(Saved entries)
↓

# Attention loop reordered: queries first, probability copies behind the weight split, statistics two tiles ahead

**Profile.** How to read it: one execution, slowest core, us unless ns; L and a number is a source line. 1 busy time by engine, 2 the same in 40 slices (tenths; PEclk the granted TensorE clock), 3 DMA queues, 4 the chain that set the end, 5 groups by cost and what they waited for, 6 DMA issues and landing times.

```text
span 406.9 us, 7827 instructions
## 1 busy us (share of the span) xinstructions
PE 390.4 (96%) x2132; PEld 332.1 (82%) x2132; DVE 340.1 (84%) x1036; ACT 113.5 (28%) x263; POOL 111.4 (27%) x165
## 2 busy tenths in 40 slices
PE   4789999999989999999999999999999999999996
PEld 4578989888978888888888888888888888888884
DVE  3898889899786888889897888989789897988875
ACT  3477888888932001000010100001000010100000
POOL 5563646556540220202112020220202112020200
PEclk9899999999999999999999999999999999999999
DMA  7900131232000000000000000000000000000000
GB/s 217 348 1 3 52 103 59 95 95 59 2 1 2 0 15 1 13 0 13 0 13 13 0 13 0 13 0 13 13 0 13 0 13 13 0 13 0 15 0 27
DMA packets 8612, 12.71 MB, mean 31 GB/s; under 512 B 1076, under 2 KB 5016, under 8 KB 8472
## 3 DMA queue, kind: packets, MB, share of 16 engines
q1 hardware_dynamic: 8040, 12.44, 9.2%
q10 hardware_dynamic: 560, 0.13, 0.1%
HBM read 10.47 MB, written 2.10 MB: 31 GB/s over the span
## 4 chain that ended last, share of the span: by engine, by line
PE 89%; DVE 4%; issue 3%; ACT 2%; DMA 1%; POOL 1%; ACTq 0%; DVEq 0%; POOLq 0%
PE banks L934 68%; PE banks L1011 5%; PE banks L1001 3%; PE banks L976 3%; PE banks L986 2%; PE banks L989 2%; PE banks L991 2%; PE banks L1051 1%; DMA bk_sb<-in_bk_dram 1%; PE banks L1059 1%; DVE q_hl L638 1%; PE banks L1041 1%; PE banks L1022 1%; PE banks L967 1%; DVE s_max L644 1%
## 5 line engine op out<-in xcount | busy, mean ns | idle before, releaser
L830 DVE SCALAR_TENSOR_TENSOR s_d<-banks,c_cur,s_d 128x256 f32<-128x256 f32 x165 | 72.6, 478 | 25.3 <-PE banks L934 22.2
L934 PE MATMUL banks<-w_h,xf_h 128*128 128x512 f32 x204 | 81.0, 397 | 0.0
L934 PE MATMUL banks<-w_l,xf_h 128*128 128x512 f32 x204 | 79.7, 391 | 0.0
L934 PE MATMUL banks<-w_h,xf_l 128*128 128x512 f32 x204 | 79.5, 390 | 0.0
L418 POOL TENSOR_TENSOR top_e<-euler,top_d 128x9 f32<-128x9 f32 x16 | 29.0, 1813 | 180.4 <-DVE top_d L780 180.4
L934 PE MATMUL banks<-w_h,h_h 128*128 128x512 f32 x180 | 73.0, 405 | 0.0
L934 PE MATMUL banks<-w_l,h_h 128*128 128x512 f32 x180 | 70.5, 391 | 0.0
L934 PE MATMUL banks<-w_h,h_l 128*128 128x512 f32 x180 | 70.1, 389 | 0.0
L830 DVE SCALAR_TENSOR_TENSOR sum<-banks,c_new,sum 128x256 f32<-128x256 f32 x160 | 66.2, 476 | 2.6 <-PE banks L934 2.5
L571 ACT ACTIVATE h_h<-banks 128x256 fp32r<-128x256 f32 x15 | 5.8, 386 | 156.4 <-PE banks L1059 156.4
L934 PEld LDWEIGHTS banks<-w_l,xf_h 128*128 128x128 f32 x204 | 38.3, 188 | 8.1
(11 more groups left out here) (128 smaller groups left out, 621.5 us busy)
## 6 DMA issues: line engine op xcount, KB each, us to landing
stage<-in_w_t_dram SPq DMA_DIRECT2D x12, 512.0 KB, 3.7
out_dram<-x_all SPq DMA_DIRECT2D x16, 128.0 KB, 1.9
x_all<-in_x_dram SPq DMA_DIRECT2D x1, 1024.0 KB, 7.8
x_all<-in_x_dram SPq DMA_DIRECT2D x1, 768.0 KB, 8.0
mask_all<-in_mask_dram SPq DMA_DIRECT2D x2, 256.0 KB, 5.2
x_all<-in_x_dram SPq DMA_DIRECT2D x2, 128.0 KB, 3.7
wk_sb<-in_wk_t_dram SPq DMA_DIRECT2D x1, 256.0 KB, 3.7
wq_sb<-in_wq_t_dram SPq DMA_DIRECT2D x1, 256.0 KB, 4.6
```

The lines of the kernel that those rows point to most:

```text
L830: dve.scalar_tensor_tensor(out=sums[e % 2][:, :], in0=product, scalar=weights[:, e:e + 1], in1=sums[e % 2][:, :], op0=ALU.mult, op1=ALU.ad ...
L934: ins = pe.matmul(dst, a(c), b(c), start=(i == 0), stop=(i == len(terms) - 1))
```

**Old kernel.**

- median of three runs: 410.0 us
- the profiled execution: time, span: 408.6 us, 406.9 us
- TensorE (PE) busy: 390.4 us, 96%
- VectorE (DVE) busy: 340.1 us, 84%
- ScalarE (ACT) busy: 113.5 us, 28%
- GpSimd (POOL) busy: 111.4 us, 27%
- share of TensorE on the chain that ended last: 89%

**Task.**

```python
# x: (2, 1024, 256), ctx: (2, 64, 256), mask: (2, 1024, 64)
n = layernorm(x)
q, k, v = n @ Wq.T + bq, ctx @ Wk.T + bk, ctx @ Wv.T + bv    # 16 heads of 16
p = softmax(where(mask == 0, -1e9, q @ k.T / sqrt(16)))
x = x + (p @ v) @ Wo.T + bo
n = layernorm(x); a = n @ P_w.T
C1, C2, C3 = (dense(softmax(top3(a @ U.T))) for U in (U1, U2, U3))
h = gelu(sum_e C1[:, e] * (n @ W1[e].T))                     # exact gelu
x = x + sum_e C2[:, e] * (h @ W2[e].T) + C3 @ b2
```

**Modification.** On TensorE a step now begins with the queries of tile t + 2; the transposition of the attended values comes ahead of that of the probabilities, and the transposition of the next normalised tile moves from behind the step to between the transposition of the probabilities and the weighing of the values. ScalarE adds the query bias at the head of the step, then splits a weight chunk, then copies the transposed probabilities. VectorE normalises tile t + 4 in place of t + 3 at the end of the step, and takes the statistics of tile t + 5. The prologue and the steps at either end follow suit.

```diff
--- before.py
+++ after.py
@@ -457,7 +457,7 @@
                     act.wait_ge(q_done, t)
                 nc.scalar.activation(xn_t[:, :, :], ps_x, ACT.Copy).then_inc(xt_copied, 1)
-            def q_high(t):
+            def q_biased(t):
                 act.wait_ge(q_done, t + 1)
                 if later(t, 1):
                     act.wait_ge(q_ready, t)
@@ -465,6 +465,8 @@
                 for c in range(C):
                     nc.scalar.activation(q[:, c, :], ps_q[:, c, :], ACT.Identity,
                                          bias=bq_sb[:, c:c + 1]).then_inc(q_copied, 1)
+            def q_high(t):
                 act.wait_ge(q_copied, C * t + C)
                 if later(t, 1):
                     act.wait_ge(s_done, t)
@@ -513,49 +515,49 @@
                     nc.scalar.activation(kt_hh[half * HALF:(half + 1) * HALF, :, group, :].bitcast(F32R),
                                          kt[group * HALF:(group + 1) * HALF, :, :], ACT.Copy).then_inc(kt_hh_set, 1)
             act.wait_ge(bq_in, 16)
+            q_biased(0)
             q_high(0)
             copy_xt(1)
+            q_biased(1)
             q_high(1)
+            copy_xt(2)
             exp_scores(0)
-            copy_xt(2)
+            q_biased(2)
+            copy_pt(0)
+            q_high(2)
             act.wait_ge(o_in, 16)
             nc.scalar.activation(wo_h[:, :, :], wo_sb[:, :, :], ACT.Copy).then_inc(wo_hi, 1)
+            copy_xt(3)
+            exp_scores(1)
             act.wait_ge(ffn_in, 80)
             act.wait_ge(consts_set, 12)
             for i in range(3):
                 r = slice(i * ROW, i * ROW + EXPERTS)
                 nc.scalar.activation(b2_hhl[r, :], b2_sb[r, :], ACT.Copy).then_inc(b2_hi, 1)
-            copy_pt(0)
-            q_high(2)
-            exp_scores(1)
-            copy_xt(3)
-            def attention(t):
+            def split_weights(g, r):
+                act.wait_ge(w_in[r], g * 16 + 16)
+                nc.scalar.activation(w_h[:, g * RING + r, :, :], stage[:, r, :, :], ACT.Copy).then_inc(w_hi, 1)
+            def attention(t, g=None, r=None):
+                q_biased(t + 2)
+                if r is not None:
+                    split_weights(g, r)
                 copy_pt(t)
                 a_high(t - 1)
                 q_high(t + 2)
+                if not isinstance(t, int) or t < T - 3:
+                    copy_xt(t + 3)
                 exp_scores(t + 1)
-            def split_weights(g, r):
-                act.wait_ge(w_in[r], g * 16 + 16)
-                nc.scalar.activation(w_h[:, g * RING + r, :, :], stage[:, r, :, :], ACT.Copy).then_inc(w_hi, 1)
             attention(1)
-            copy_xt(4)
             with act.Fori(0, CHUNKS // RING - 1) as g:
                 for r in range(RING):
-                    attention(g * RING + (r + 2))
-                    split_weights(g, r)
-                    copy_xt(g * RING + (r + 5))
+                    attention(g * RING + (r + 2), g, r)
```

↑

### WHAT THE TASK ASKS
For the word "None", find all matching lines in the entries above and copy them out.

### YOUR SOLUTION
+            def attention(t, g=None, r=None):
+                if r is not None:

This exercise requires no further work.